[Source data]
═══

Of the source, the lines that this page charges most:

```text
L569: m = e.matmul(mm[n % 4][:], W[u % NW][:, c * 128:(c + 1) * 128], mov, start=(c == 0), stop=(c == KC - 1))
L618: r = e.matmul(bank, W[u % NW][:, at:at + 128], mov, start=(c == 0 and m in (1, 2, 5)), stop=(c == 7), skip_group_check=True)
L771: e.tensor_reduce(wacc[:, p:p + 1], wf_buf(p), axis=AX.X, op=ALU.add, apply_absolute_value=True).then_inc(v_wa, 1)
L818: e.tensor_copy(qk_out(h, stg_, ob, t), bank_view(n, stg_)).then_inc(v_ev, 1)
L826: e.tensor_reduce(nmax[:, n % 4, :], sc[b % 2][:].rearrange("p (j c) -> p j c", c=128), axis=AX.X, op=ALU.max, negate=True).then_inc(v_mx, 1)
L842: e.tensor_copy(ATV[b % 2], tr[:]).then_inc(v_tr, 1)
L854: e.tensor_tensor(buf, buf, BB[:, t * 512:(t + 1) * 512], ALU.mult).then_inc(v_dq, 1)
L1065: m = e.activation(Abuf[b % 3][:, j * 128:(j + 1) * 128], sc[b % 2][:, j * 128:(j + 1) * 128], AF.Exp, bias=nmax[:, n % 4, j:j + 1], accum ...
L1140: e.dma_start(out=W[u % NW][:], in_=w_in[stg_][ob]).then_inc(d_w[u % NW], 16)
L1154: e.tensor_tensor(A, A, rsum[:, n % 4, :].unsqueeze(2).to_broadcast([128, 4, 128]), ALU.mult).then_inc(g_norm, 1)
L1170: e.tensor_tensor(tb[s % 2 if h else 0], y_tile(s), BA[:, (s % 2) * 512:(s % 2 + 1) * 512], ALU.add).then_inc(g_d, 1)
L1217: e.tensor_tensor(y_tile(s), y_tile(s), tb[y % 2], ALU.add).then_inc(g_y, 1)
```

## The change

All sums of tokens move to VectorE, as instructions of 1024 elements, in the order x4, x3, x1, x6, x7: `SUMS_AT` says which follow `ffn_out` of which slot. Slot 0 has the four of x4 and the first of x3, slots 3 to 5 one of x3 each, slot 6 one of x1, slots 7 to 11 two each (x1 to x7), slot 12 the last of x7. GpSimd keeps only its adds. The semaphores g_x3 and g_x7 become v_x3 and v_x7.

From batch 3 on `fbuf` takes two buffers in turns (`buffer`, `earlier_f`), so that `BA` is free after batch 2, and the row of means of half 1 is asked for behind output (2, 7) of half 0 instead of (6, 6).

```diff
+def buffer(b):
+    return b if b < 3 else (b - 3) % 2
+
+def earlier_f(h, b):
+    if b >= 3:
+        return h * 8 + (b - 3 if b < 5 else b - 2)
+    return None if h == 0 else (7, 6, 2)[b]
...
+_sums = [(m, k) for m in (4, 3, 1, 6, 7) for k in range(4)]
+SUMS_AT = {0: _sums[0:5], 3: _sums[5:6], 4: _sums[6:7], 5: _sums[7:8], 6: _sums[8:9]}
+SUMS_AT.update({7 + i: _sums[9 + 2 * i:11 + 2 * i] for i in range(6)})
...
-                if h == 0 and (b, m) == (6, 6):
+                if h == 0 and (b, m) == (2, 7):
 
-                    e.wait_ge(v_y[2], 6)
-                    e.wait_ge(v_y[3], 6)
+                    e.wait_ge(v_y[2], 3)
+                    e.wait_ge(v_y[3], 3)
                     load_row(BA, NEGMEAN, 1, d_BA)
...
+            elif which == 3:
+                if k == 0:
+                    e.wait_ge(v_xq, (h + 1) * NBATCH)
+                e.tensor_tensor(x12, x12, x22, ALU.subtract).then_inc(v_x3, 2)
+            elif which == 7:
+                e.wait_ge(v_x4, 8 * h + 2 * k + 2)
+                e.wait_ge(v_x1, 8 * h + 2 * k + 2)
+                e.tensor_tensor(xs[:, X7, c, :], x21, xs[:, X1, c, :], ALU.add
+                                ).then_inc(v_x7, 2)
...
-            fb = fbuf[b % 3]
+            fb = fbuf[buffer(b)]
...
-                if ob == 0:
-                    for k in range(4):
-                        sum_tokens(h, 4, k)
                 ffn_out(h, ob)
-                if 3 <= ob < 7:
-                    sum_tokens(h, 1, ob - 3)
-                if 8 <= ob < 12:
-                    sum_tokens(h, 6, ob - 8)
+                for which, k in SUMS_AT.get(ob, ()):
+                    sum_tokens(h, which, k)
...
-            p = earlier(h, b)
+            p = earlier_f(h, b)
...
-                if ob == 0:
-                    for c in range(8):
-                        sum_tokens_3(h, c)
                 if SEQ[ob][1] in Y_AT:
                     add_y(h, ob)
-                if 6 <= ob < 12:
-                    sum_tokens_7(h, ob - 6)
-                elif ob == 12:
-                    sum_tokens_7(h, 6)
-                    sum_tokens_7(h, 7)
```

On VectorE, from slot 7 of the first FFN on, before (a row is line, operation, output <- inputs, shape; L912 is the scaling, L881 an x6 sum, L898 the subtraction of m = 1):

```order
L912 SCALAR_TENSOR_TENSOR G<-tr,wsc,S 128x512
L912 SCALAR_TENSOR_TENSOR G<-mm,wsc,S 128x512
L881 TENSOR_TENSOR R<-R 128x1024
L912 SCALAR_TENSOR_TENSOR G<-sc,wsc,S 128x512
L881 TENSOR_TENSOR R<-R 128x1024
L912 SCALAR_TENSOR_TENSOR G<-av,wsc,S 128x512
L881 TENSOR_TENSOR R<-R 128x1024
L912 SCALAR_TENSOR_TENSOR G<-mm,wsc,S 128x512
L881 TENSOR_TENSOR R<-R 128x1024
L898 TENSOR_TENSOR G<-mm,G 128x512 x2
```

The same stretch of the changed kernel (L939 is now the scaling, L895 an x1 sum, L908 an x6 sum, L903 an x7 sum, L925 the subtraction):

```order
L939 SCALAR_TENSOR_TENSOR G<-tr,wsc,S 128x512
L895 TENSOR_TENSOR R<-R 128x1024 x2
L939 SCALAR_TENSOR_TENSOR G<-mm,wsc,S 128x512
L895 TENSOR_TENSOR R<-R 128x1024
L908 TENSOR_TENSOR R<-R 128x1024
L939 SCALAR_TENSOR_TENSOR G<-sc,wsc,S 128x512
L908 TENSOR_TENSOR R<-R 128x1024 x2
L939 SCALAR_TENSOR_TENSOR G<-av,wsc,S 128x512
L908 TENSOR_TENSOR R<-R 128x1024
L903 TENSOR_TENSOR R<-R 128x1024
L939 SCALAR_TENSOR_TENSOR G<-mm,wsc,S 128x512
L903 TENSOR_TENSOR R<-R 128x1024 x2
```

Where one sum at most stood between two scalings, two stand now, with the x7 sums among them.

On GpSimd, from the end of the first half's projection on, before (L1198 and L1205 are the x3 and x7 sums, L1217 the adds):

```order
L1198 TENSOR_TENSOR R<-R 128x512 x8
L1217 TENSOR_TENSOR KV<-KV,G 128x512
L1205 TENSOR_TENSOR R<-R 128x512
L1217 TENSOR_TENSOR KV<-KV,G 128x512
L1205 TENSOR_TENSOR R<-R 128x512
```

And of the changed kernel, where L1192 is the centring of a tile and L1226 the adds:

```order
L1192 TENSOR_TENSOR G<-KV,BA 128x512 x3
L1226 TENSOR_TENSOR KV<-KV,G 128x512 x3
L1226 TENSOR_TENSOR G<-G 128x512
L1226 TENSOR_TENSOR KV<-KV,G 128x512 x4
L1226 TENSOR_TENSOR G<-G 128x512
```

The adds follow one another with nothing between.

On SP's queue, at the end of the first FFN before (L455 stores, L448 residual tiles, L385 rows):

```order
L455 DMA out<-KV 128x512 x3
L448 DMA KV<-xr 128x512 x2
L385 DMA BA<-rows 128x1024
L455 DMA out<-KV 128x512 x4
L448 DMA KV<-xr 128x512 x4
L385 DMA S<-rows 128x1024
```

═══

## The task
The expected answer is every line above in which the word "adds" appears.

## The completed task
All sums of tokens move to VectorE, as instructions of 1024 elements, in the order x4, x3, x1, x6, x7: `SUMS_AT` says which follow `ffn_out` of which slot. Slot 0 has the four of x4 and the first of x3, slots 3 to 5 one of x3 each, slot 6 one of x1, slots 7 to 11 two each (x1 to x7), slot 12 the last of x7. GpSimd keeps only its adds. The semaphores g_x3 and g_x7 become v_x3 and v_x7.
On GpSimd, from the end of the first half's projection on, before (L1198 and L1205 are the x3 and x7 sums, L1217 the adds):
And of the changed kernel, where L1192 is the centring of a tile and L1226 the adds:
The adds follow one another with nothing between.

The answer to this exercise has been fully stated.